> **Problem to work on**
For the data that follows, report how many lines contain the word "range", and nothing else.

> **Supplied data**
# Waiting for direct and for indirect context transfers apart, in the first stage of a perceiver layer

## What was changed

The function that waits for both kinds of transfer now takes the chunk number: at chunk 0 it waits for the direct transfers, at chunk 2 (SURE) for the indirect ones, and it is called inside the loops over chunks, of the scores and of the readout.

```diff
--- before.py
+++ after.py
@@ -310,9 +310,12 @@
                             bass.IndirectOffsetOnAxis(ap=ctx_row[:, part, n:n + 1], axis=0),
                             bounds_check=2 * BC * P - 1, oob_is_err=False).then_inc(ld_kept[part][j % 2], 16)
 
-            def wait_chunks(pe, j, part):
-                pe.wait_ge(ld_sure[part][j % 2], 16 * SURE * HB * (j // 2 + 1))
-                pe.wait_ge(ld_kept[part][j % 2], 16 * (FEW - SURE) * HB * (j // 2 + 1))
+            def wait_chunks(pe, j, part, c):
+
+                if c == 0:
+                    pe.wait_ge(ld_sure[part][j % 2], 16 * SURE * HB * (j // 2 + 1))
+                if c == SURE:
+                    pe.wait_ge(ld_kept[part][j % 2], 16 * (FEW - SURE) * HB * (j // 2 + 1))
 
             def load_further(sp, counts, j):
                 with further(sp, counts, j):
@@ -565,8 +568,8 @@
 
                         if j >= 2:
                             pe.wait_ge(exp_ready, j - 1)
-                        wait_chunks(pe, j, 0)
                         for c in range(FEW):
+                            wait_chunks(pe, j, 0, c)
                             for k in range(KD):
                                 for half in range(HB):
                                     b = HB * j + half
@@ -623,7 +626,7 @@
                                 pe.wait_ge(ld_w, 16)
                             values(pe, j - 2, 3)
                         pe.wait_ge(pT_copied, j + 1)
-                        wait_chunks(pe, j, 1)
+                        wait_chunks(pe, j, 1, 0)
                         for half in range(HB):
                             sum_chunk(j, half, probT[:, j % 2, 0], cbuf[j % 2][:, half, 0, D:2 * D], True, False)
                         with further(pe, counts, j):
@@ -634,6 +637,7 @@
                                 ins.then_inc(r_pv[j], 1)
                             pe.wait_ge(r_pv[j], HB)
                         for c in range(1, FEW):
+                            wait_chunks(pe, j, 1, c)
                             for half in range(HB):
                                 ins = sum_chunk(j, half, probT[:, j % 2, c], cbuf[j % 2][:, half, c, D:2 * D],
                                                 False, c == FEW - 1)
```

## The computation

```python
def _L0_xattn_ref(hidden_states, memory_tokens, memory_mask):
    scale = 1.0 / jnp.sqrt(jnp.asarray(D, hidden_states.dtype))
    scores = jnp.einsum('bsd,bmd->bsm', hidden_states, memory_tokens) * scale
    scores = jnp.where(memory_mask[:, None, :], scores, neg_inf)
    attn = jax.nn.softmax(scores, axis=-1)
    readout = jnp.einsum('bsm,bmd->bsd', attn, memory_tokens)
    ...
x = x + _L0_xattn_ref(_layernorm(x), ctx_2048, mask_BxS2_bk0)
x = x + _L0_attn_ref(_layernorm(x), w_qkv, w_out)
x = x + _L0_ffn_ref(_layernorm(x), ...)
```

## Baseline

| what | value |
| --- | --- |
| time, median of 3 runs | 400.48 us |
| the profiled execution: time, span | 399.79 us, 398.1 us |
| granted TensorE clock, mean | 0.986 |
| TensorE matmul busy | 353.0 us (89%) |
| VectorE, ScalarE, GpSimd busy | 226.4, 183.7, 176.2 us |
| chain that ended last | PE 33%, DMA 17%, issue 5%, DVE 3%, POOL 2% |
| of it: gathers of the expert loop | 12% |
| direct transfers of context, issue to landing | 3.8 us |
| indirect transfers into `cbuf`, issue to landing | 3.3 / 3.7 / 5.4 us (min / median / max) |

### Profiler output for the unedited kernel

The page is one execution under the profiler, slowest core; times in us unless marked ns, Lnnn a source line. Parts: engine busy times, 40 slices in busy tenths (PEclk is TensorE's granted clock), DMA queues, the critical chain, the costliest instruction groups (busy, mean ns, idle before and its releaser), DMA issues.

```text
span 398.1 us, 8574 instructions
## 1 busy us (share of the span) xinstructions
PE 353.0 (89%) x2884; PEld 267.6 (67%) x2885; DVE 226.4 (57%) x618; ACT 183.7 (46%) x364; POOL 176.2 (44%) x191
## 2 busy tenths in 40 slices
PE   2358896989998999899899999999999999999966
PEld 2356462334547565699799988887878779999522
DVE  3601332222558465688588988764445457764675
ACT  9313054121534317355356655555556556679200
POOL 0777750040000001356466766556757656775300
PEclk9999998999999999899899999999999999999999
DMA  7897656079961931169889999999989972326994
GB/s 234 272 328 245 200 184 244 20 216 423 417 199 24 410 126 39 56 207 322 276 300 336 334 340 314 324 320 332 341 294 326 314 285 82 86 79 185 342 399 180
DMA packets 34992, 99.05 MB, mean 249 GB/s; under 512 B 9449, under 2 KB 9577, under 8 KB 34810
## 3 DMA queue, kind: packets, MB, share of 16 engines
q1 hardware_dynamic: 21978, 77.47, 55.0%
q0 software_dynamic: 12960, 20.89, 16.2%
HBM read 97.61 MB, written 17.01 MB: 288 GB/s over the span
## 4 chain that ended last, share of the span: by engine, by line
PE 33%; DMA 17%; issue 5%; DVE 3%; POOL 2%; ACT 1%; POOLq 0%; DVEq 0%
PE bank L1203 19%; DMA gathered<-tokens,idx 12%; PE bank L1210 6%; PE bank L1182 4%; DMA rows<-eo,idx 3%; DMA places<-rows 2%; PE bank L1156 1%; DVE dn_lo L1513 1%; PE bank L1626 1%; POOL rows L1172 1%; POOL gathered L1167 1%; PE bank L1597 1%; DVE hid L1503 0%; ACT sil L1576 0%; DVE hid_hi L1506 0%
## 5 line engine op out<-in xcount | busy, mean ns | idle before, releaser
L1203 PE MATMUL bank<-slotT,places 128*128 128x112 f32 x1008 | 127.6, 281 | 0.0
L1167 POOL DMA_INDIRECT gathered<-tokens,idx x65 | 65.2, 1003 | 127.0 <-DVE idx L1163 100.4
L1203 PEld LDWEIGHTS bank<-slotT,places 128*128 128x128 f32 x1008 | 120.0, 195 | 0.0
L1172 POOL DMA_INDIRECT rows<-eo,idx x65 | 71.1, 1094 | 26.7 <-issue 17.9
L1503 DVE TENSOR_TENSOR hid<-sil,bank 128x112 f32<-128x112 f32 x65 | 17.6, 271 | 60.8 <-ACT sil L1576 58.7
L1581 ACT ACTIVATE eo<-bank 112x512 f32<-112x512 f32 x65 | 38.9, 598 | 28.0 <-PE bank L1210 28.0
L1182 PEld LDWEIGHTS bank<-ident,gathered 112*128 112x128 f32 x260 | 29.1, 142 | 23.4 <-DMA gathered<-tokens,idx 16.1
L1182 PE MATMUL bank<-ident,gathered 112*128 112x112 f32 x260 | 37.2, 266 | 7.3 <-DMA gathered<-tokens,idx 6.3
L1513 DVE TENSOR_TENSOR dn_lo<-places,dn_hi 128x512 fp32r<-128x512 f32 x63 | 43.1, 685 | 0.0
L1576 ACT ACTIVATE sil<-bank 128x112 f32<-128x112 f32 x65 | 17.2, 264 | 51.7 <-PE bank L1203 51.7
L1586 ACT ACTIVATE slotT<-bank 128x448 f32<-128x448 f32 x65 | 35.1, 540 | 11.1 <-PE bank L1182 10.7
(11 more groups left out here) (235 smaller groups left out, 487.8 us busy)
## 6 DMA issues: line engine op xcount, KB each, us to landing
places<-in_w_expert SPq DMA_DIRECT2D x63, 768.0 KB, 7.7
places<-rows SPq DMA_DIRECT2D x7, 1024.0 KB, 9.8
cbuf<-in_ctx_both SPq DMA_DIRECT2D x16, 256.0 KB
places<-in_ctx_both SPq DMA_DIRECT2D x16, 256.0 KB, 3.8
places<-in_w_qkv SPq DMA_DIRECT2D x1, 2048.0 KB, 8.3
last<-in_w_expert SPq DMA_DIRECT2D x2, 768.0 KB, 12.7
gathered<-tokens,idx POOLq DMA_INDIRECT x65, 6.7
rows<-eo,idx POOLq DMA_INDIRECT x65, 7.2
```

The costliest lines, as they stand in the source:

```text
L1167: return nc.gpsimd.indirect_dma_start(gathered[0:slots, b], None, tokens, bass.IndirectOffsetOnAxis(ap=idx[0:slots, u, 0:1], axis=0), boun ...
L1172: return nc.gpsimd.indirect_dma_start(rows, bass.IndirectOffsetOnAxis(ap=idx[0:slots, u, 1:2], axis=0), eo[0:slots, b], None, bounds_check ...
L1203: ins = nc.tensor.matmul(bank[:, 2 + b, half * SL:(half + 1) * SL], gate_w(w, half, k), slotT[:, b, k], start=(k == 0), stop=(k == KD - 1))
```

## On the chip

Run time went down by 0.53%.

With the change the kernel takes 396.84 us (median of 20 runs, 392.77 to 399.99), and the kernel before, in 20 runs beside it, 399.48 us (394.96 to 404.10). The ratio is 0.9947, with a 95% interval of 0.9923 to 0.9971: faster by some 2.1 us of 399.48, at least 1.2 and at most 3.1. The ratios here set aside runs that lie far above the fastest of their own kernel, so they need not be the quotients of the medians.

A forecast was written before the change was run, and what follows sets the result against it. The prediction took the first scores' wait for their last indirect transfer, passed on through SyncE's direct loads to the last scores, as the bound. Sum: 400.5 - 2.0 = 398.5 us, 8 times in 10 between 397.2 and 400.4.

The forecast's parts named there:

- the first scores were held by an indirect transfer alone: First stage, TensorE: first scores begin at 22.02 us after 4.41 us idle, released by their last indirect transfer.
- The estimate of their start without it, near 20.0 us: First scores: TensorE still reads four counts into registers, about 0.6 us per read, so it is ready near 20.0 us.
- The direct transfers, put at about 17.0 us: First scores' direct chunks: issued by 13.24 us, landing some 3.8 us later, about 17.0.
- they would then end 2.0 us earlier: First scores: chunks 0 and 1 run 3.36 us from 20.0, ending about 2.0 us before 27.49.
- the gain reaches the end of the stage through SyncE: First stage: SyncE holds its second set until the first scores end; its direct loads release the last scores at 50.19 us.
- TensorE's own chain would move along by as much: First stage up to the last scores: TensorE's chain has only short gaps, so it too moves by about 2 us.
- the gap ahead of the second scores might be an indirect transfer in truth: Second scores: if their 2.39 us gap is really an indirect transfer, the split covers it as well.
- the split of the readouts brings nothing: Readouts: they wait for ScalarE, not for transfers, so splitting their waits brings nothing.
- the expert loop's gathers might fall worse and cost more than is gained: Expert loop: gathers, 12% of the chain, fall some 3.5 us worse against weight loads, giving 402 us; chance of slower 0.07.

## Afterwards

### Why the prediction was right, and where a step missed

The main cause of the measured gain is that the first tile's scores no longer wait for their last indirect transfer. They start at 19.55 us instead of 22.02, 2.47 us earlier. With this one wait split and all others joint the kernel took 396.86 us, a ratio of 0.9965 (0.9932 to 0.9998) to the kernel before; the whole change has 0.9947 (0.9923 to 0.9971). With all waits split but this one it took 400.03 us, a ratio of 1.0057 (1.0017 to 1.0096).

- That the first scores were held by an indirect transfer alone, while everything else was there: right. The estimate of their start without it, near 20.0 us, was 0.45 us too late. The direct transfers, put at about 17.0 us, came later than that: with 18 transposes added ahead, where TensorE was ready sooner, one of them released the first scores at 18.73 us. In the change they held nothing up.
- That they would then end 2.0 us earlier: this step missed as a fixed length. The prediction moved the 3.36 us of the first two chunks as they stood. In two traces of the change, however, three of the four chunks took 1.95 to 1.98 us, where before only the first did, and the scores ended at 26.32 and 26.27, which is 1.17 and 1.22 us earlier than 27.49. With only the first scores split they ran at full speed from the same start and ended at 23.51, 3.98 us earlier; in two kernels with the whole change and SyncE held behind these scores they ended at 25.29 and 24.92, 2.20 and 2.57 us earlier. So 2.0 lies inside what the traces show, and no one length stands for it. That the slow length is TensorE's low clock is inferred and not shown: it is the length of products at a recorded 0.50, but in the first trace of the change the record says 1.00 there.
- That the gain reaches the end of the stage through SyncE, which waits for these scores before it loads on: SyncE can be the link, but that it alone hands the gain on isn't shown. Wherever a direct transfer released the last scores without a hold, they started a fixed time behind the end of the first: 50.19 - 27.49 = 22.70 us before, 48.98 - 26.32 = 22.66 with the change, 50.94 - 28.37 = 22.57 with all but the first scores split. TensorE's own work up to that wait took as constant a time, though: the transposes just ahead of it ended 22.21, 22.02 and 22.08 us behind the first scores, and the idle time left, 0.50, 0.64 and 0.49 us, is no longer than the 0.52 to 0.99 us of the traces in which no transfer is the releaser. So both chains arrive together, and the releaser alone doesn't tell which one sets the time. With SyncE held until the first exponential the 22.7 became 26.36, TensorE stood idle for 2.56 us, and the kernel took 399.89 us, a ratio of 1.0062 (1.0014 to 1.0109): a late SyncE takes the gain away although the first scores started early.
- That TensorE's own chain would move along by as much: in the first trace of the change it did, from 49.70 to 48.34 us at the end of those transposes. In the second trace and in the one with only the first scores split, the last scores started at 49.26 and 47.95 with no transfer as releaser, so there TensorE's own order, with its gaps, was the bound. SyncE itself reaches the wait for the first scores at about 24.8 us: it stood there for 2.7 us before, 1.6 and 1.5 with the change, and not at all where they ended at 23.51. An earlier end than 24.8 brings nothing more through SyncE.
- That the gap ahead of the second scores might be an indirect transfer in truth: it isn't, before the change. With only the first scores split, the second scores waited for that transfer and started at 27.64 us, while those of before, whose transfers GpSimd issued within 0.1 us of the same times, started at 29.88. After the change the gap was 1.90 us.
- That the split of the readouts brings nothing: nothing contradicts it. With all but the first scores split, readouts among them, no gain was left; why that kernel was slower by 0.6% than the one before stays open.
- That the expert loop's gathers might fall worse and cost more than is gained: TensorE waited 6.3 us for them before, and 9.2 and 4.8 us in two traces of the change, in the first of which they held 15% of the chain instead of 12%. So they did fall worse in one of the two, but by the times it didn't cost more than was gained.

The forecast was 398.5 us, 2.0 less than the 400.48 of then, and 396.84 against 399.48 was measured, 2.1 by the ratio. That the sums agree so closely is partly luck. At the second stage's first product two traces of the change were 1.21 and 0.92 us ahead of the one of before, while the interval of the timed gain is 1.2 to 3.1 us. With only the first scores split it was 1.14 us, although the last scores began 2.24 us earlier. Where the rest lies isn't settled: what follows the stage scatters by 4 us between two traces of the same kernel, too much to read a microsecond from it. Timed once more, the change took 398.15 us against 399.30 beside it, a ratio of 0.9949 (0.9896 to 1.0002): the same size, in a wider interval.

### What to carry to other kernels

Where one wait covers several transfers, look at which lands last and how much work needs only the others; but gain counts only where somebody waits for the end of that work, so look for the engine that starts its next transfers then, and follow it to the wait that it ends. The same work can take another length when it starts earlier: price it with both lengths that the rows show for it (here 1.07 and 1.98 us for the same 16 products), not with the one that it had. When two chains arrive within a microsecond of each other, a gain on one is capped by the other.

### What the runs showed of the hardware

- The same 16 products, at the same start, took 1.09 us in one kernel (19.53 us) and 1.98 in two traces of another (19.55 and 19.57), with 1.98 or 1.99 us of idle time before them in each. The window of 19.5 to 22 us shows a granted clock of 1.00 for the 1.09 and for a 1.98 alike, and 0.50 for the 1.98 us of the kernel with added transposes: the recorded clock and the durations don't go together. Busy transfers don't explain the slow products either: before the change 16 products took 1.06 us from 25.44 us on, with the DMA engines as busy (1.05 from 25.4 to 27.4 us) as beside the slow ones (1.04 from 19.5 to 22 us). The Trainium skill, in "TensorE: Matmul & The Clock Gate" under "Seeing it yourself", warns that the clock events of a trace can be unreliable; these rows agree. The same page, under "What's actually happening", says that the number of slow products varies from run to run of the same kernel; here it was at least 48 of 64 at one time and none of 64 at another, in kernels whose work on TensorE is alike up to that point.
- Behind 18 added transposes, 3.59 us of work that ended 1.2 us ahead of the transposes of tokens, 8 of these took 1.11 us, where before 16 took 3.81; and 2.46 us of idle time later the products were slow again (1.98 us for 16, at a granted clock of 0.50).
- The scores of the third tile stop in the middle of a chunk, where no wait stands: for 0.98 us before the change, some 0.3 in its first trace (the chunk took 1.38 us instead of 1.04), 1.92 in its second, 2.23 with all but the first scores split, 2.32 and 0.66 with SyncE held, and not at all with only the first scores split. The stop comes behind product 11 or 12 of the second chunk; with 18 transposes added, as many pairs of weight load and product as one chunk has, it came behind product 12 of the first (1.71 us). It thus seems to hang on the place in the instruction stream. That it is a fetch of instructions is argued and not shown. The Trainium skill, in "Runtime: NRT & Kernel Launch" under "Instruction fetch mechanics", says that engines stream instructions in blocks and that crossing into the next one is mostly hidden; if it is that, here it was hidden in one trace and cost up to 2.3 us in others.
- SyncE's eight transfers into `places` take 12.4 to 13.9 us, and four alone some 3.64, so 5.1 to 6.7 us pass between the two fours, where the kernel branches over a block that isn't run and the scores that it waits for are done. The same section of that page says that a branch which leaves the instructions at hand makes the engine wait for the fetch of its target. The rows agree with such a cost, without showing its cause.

> **Result of this task**
6